BankThink

How to Improve Service After Bank Transfer Day

Bank Transfer Day was supposedly a shot across banking's bow — a warning of customer unrest, diminished trust and fee intolerance.

But certain things don't change. Customer loyalty depends on the same things it has always depended on: good products, good channel mix, fair pricing, good technology — all wrapped in good service.

That is true if you are a much-maligned big bank trying to limit the poaching, if you are a community bank whose customers are noticing slightly better rates at the credit union, or if you are the credit union.

It's true even if all turned golden tomorrow — if the recession ends, the euro stabilizes, unemployment plummets, the deficit shrinks and layoffs end: executing your customer-centric strategy would still be your path to success.

This is not to ignore the wellspring of ill will that led to BTD, or the pricing mistakes, layoffs, bailouts and inequities that made bank-bashing popular. They are widely covered, properly lamented and naturally punished by the market.

But in the long run what BTD did was shine a bright light on two stark facts: the economic downturn has left fewer high-value customers to compete for, and it left some institutions in better condition than others to compete for them.

Each institution needs to scrutinize its ability to compete in three areas that have become crucial to competitiveness.

Fear at the front line: We know the financial crisis changed the way people regard banking. How could this not have damaged the confidence of banking's sales and service employees in engaging with unhappy customers?

The ordinary sales and service training you gave them is insufficient for today's climate. If you have not explicitly enabled them in the nonintuitive discipline of holding fruitful conversations with disgruntled customers, they will fear and avoid the customer conversation.

When they do engage, they may be defensive with unhappy customers, or not proactive, leaving customers' new needs undiscovered. They may even collude with the unhappy customers.

In this new environment, they need fresh skills training in a new set of customer objections, and fresh coaching on managing unhappy customers, converting them and expanding those relationships.

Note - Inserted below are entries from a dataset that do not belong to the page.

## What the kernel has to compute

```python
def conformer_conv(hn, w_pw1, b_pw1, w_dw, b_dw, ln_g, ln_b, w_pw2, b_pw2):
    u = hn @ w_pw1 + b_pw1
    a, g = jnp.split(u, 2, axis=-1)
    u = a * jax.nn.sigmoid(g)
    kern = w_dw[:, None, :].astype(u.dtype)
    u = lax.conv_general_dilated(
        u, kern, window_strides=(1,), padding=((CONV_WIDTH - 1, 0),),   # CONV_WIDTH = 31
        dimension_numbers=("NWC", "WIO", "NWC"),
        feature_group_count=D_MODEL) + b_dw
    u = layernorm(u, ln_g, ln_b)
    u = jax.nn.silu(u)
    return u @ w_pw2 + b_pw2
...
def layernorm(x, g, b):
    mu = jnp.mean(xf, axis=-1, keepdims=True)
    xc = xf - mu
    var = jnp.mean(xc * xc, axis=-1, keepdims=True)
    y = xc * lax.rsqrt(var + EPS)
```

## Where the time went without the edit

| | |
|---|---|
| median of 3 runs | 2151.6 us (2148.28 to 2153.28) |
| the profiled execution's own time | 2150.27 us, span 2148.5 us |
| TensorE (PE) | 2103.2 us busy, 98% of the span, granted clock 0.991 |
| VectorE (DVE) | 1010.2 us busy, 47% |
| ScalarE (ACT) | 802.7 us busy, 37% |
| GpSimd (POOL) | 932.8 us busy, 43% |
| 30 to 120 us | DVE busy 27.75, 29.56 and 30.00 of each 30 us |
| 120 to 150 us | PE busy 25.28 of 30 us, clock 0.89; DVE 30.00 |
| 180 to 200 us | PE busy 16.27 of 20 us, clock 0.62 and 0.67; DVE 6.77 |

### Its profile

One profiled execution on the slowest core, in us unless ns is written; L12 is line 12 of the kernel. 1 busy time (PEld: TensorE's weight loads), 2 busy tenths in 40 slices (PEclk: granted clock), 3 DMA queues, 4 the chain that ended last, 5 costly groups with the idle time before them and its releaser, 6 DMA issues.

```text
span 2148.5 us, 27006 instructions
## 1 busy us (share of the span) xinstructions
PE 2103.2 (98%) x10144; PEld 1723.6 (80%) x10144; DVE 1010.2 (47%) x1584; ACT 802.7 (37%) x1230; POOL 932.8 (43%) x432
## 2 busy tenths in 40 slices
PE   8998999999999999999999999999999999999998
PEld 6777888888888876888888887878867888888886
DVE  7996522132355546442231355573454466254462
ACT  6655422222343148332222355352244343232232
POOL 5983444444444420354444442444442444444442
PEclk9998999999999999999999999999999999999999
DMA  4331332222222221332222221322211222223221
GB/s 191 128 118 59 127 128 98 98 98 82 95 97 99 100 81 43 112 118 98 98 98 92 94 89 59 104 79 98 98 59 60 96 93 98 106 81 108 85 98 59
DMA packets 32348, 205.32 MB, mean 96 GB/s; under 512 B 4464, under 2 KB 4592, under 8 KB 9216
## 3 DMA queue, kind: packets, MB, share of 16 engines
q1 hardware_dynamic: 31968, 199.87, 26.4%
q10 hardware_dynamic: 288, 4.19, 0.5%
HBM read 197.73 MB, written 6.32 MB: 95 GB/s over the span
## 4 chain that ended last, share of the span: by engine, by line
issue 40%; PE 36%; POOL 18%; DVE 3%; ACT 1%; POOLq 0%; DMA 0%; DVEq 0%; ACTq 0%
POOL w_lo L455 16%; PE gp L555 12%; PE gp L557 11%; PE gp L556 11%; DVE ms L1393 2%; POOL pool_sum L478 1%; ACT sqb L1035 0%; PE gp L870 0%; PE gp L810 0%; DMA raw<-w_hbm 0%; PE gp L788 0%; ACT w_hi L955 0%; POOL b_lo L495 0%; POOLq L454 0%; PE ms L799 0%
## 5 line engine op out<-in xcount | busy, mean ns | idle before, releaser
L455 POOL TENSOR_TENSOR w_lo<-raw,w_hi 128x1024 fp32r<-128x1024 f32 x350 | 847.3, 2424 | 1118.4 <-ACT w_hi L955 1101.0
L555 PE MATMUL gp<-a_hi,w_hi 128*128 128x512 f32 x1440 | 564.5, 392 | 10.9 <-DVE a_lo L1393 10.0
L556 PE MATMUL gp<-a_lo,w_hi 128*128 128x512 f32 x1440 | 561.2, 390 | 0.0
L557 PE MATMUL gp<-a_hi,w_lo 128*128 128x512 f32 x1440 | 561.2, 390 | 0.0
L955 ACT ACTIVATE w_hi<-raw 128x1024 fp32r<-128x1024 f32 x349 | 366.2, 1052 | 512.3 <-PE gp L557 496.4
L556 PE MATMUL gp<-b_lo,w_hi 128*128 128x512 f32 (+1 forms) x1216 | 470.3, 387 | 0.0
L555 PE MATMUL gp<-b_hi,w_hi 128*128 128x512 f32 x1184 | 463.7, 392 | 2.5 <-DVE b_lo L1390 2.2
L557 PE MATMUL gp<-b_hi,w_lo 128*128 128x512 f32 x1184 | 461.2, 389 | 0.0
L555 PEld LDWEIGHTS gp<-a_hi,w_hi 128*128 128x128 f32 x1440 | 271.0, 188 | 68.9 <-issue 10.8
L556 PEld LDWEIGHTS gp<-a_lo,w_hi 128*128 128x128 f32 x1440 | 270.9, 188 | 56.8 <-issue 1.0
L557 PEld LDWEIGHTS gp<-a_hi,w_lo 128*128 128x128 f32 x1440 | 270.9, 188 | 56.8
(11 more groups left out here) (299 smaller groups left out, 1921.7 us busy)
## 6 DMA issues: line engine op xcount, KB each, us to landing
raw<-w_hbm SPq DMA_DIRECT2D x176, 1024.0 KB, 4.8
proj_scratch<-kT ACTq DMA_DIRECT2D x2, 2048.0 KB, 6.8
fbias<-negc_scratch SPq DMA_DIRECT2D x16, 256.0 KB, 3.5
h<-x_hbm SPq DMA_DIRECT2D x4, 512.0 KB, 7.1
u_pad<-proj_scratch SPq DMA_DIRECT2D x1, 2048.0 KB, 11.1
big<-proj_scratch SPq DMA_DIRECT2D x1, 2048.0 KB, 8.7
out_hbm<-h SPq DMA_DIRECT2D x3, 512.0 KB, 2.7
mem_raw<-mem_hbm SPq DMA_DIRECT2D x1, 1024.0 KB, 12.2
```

No time for sales and service: Layoffs may be necessary, but they can be hard on sales and service. We know the financial crisis changed the way people regard banking. The people left behind to pick up the workload still have to deliver excellence, often to unhappy customers, and now they have to do it with fewer people. The math says they don't have time.

But if your institution is like most, your people operate in a culture of interruptions — unscheduled meetings, customer visits/calls, emails, texts, visits from the boss, visits from employees, some of them necessary but most of them heedless and unhelpful. This culture treats time, that precious, costly, nonrenewable energy source, like the cheapest of commodities.

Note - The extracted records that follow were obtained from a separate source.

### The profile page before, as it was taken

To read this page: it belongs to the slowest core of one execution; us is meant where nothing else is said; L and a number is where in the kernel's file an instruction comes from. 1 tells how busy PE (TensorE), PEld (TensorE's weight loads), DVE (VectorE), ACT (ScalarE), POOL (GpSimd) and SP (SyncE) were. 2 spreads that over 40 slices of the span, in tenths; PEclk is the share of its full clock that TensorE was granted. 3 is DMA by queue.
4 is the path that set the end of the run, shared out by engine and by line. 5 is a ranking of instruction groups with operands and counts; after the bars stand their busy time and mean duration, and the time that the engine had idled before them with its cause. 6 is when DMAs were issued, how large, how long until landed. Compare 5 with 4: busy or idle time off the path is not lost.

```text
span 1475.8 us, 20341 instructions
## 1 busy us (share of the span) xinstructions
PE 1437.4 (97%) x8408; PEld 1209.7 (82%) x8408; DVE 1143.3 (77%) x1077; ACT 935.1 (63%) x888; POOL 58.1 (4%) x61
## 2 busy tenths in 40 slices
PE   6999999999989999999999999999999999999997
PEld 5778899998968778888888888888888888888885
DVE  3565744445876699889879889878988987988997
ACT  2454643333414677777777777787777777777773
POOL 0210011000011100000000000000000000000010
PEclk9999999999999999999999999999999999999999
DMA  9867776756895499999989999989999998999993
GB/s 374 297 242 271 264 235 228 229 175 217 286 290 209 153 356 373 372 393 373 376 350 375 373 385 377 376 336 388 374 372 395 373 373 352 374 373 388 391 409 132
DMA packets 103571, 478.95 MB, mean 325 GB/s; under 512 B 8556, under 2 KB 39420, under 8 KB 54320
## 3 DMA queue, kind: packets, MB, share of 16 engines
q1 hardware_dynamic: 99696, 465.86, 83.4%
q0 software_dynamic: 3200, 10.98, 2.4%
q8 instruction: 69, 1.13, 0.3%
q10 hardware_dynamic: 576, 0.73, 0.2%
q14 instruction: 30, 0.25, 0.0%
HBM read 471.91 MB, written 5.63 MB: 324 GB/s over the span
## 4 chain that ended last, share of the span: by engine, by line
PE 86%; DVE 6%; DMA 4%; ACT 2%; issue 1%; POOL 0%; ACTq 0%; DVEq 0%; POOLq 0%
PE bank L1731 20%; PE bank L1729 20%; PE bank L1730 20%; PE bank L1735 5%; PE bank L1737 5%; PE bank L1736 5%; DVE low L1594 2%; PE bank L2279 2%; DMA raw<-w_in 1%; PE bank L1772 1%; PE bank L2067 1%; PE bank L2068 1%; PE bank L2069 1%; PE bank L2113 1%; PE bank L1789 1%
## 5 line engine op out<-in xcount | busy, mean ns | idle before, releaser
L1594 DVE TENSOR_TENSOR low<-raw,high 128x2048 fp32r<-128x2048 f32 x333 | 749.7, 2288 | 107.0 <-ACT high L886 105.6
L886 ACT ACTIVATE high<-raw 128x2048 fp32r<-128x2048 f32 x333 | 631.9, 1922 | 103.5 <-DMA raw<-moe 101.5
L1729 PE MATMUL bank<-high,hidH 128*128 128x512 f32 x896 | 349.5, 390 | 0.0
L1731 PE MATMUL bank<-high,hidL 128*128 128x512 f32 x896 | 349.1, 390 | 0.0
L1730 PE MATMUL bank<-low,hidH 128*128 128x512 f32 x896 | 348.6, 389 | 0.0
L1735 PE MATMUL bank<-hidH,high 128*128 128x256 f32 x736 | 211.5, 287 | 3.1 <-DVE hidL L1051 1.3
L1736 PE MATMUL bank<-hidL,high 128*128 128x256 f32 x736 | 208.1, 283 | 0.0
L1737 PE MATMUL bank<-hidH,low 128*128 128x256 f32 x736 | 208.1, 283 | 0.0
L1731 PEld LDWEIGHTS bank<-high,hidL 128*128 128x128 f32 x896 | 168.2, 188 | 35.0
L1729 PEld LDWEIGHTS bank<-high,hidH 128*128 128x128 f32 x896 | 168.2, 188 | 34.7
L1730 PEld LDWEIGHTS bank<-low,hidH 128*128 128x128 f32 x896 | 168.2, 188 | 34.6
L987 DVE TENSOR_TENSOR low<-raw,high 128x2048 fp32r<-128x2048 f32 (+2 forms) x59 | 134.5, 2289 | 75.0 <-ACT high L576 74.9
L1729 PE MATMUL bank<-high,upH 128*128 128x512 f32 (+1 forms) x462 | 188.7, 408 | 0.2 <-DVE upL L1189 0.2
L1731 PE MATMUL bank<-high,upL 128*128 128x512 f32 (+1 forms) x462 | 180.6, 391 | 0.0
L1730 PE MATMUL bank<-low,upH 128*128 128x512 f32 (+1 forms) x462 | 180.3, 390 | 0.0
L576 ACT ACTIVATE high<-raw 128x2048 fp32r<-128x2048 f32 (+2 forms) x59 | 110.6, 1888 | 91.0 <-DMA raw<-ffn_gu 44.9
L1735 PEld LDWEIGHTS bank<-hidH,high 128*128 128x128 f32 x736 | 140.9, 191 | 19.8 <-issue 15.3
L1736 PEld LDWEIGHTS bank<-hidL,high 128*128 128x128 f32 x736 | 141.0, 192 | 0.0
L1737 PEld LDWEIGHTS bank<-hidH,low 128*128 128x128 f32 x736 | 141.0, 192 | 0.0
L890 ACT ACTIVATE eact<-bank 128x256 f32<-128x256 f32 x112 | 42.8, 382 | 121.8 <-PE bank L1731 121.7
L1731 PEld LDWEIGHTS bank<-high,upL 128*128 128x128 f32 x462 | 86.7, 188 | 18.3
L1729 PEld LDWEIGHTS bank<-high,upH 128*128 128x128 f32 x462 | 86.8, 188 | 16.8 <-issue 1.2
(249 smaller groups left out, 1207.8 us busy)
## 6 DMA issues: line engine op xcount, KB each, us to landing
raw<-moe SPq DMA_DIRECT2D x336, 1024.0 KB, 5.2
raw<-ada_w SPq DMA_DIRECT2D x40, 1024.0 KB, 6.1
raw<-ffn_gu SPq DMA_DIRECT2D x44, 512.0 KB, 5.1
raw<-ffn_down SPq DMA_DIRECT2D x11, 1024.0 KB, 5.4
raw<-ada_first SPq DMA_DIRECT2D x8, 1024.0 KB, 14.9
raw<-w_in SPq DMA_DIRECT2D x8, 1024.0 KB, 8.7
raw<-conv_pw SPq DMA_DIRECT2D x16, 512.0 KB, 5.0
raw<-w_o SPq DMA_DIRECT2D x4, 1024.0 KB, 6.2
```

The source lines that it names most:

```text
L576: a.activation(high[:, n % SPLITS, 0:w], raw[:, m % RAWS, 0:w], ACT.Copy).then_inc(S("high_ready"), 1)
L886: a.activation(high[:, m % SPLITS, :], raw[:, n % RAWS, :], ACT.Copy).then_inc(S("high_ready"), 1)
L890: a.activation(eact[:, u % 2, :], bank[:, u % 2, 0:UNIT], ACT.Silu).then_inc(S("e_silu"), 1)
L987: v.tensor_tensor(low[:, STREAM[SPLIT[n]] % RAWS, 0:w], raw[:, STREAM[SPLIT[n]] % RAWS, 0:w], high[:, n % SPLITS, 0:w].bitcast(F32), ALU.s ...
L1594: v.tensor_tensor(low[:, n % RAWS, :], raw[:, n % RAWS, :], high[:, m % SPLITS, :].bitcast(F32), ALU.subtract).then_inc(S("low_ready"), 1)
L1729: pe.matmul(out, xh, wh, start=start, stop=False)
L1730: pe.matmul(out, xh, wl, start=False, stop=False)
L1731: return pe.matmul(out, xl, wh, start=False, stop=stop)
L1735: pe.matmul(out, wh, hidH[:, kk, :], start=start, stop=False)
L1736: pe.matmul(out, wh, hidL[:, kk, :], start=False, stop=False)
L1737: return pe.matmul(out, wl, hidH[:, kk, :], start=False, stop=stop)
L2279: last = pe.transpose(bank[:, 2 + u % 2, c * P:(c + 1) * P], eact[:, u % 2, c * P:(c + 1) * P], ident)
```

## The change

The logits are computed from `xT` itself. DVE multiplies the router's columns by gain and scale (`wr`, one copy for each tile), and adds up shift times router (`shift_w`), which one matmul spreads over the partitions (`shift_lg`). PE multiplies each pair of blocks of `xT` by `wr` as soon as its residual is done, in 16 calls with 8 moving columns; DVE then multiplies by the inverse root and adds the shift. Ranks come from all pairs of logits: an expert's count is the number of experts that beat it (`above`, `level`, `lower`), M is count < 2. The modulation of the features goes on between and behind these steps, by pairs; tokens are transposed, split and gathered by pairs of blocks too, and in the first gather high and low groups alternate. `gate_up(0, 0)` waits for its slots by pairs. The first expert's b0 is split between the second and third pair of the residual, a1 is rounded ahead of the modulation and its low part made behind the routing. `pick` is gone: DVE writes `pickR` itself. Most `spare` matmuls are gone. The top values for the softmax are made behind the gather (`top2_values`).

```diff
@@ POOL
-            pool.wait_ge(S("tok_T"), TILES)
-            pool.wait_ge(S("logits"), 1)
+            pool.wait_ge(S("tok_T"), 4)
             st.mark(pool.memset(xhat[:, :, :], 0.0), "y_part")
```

To succeed in carrying out your customer-centric strategy, they need to learn how to make more time — we mean that literally. They need to learn processes that create surplus time for the time-starved: time locking to ensure that top priorities get undivided attention, batch processing to pump out similar tasks in efficient manner and workday planning to facilitate a new and unfamiliar discipline.

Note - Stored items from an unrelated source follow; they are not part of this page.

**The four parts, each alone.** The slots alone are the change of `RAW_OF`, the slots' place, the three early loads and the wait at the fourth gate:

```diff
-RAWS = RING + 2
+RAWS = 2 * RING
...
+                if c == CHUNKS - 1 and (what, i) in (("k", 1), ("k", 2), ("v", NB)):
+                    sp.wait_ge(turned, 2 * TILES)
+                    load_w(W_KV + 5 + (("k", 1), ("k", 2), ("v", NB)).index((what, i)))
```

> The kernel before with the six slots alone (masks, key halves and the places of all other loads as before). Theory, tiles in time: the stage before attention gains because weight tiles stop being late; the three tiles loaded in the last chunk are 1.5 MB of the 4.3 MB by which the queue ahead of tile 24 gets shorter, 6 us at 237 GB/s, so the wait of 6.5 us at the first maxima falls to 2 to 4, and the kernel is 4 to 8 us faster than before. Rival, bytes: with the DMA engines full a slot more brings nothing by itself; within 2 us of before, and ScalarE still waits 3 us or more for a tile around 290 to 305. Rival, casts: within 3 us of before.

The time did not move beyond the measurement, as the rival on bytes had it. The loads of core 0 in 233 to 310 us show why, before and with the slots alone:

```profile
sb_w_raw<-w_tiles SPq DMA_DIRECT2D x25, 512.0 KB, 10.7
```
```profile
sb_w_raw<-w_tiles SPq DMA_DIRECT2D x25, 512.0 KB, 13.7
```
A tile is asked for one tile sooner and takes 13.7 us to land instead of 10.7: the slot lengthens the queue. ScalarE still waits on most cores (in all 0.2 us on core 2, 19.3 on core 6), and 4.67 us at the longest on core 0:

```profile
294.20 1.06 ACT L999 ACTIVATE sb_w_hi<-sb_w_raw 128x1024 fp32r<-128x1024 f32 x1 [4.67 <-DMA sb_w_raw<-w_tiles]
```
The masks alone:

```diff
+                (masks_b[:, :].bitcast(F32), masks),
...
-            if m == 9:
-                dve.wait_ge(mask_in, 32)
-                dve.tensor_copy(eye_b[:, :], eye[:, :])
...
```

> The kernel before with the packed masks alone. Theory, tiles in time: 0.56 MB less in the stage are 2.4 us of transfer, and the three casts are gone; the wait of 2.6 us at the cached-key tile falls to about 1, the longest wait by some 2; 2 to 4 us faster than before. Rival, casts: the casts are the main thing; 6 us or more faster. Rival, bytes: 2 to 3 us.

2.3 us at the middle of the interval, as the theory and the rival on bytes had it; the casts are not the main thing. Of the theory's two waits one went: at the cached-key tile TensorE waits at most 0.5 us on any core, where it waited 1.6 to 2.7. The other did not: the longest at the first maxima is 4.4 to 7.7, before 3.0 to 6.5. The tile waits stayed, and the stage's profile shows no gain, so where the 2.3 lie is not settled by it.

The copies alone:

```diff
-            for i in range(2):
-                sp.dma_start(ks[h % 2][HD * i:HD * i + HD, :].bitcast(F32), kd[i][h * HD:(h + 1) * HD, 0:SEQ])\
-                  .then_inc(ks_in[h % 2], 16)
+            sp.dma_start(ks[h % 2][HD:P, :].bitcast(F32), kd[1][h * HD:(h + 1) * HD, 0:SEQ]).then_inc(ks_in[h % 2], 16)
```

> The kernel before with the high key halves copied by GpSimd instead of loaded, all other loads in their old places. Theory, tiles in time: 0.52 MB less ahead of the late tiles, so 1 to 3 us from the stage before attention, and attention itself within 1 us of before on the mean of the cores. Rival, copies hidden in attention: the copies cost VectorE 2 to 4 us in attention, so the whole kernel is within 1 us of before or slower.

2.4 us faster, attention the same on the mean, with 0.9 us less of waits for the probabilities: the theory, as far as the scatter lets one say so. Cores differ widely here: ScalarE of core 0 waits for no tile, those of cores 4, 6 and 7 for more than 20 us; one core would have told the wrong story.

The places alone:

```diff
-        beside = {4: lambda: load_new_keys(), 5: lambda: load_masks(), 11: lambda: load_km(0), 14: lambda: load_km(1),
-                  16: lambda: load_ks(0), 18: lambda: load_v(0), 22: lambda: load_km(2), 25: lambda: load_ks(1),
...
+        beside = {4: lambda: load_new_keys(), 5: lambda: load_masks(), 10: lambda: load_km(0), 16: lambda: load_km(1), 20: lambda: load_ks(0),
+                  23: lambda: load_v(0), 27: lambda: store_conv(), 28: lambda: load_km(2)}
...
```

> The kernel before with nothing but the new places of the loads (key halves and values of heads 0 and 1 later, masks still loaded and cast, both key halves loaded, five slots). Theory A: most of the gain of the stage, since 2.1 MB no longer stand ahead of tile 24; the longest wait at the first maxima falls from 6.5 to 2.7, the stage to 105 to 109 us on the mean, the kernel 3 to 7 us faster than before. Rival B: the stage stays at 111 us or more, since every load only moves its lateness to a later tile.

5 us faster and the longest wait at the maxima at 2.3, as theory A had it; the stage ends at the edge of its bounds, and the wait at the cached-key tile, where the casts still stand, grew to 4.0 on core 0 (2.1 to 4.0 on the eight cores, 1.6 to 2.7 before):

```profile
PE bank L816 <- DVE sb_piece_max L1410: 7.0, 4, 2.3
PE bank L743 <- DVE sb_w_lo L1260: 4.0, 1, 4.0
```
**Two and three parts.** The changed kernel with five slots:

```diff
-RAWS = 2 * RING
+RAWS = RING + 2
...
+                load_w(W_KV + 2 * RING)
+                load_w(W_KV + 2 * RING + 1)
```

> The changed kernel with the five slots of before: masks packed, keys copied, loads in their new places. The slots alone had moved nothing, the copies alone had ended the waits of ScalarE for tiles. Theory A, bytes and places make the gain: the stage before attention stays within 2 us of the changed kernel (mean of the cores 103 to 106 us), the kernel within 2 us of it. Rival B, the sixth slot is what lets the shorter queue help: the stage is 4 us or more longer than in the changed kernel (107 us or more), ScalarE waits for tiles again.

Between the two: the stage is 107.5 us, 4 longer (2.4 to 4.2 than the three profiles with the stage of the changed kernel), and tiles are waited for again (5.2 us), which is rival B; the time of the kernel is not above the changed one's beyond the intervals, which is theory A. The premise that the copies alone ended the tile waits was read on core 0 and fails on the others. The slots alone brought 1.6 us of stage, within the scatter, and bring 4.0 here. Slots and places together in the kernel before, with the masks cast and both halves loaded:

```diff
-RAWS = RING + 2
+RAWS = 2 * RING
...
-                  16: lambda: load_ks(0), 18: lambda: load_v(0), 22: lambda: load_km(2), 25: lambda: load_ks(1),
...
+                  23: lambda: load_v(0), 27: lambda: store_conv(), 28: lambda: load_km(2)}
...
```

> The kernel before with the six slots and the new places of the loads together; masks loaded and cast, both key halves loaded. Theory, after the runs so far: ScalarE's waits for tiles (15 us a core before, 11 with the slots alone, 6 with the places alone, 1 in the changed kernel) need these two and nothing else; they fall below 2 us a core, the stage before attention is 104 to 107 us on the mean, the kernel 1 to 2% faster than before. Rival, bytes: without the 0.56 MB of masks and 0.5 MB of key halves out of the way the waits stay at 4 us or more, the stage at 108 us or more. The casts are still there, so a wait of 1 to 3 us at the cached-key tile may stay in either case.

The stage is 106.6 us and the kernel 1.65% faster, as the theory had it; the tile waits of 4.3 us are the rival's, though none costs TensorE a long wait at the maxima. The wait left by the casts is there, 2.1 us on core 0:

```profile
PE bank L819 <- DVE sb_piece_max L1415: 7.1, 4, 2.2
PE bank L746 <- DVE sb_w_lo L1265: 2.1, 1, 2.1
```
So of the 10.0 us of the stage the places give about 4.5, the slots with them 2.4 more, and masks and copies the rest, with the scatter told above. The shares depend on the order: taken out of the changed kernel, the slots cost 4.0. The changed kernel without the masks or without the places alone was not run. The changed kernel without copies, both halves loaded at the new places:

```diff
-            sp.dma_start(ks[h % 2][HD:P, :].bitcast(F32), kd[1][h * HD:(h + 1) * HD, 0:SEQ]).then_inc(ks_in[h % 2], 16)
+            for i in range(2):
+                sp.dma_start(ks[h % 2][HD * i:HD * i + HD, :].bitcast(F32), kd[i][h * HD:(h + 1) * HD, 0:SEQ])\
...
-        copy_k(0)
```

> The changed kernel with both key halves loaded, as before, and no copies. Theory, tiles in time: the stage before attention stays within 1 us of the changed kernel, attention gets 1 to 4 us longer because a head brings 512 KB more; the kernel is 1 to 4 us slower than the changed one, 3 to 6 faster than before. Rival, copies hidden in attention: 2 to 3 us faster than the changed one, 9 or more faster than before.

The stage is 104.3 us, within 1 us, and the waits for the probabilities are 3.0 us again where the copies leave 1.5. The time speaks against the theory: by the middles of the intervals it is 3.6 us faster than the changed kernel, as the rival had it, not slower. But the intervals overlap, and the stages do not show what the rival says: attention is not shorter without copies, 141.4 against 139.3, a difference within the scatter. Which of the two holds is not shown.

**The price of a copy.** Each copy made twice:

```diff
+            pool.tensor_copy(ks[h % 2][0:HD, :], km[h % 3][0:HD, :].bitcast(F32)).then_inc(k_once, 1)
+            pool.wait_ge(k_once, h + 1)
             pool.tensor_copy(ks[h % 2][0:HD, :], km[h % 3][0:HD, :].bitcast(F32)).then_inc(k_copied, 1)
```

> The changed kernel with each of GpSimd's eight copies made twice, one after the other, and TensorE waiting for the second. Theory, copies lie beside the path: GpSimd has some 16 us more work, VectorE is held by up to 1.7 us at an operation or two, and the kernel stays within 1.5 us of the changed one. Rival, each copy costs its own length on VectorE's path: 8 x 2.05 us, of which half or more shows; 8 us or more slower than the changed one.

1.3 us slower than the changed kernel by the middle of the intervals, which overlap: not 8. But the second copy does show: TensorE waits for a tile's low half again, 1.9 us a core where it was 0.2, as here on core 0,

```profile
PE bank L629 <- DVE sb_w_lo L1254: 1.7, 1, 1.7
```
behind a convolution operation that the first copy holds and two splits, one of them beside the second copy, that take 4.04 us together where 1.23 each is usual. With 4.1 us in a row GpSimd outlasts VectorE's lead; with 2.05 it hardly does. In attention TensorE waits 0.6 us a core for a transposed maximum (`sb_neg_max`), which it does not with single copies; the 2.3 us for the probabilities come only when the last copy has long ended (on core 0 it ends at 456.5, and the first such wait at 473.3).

Instead of overstressed workers responding to the interruption of the moment, they can become organized professionals, certain of their priorities, confident in communicating them, and disciplined in executing them. It is the only way that fewer people can do the work of many and do it well.

Embedded behavior: Even if you have rigorously trained your front line in the right sales and service behaviors, what almost always happens after a while? Performance eventually trails off. Old behaviors return, because nobody had a plan to embed the newly trained behaviors. The failure to embed means money got spent, people got trained, time got used, and now there's nothing to show for it except cynicism about training.

In ordinary times, this waste is costly, but these days when many institutions are shorthanded at the front line, it is intolerable. What your overworked front-line managers need are tools for embedding those behaviors.

One example might be a Perfect Hour, when every employee in the branch or call center is asked to focus on one particular behavior (a greeting, or an introduction, or a tag-on) and do it 100% correctly in 100% of interactions for the full hour.

If your institution finds itself suddenly taking on new customers, you might strive for the perfect onboarding experience. After all, if unhappy customers bring you new accounts, the onboarding session might be the last time you see them in person, and it is certainly your best opportunity to identify their cross-sell needs.

Those are just two embedding tool examples, but there are as many tools as there are embedding deficiencies, so it is critical to choose the right one for embedding the particular behaviors that will allow your institution to profit in this environment.

Edward G. Brown is president, co-chairman and co-founder of Cohen Brown Management Group Inc. in Los Angeles.